=== GIVEN RECORDS ===

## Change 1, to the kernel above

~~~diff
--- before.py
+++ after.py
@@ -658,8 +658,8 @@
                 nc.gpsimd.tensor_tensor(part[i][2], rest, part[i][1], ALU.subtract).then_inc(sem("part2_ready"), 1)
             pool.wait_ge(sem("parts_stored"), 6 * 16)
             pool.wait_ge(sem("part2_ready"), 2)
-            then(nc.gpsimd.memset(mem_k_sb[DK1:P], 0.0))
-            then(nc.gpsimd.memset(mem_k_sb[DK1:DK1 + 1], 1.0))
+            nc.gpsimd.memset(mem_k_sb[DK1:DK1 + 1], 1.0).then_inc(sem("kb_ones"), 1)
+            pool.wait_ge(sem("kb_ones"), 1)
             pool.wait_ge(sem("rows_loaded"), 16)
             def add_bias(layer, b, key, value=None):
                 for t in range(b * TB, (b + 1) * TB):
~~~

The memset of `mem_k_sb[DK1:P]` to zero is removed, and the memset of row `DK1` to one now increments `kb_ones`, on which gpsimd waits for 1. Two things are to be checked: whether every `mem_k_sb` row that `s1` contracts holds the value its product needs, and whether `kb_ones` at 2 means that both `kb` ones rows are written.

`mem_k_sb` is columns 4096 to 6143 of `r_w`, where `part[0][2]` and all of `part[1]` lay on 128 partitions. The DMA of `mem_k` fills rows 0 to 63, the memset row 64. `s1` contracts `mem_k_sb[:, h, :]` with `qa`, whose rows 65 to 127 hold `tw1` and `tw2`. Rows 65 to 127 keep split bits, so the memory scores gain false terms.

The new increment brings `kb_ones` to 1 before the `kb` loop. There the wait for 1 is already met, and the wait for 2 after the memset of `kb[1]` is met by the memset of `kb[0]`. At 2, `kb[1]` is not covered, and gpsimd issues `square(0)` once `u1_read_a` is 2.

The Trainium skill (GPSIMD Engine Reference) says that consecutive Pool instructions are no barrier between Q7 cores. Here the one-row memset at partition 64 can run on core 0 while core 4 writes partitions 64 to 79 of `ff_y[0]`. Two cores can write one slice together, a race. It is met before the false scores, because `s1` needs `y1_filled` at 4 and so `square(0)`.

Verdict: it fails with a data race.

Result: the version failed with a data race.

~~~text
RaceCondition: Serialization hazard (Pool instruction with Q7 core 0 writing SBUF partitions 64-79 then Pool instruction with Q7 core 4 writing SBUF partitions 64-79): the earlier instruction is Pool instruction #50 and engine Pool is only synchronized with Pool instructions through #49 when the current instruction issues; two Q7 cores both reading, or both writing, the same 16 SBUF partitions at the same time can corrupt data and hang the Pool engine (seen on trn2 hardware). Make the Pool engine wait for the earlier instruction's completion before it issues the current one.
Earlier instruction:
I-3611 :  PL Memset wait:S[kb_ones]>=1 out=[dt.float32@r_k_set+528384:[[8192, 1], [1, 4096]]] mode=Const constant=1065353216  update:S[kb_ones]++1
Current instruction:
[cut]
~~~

===
=== GIVEN RECORDS ===

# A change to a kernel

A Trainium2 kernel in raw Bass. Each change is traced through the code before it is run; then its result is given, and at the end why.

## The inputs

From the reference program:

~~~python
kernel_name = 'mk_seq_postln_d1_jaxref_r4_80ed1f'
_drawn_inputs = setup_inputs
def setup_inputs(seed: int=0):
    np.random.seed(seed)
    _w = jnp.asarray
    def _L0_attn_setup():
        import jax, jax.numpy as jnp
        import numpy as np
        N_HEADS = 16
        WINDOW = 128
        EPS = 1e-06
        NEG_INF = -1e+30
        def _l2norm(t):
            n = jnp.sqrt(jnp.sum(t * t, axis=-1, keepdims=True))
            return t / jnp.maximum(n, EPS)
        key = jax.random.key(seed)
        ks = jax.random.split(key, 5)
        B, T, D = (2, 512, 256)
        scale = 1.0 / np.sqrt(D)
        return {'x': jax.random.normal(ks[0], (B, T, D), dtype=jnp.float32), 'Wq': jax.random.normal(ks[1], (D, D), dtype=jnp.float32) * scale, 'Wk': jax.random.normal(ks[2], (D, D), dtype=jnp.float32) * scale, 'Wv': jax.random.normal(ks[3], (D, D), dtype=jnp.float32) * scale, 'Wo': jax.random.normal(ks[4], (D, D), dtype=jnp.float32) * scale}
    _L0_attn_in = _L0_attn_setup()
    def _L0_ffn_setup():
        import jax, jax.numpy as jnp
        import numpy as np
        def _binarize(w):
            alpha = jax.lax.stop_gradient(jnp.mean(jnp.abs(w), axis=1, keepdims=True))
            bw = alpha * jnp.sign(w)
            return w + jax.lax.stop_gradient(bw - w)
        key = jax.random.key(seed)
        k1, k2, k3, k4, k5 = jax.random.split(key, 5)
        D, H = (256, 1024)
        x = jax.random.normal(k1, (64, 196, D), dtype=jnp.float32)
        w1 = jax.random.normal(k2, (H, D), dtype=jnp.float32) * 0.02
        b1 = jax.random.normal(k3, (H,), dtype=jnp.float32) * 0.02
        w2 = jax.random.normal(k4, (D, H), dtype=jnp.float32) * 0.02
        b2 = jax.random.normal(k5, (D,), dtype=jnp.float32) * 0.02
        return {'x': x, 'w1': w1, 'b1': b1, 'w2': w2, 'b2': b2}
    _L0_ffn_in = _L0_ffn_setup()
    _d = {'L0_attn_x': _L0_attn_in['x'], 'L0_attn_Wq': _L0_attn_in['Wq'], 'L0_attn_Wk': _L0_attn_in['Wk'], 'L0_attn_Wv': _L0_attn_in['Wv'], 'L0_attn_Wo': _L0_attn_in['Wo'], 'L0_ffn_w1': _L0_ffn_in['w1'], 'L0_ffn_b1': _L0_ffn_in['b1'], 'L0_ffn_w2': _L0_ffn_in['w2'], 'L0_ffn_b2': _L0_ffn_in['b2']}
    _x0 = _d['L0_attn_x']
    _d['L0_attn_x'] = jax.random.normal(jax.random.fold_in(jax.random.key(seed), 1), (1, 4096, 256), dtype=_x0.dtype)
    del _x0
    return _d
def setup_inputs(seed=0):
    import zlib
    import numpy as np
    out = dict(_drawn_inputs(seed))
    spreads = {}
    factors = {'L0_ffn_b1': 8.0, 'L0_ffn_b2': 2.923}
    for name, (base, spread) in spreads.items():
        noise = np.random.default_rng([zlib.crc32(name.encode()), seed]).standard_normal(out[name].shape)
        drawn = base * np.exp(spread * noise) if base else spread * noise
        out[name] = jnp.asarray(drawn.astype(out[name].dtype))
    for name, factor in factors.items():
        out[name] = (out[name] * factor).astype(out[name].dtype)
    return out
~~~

===

**EXERCISE DESCRIPTION:** Please output exactly the lines between the one holding "kernel_name = 'mk_seq_postln_d1_jaxref_r4_80ed1f'" and the one holding "return t / jnp.maximum(n, EPS)" in the records above, inclusive, and nothing more.

**SOLUTION FOR THIS EXERCISE:**
kernel_name = 'mk_seq_postln_d1_jaxref_r4_80ed1f'
_drawn_inputs = setup_inputs
def setup_inputs(seed: int=0):
    np.random.seed(seed)
    _w = jnp.asarray
    def _L0_attn_setup():
        import jax, jax.numpy as jnp
        import numpy as np
        N_HEADS = 16
        WINDOW = 128
        EPS = 1e-06
        NEG_INF = -1e+30
        def _l2norm(t):
            n = jnp.sqrt(jnp.sum(t * t, axis=-1, keepdims=True))
            return t / jnp.maximum(n, EPS)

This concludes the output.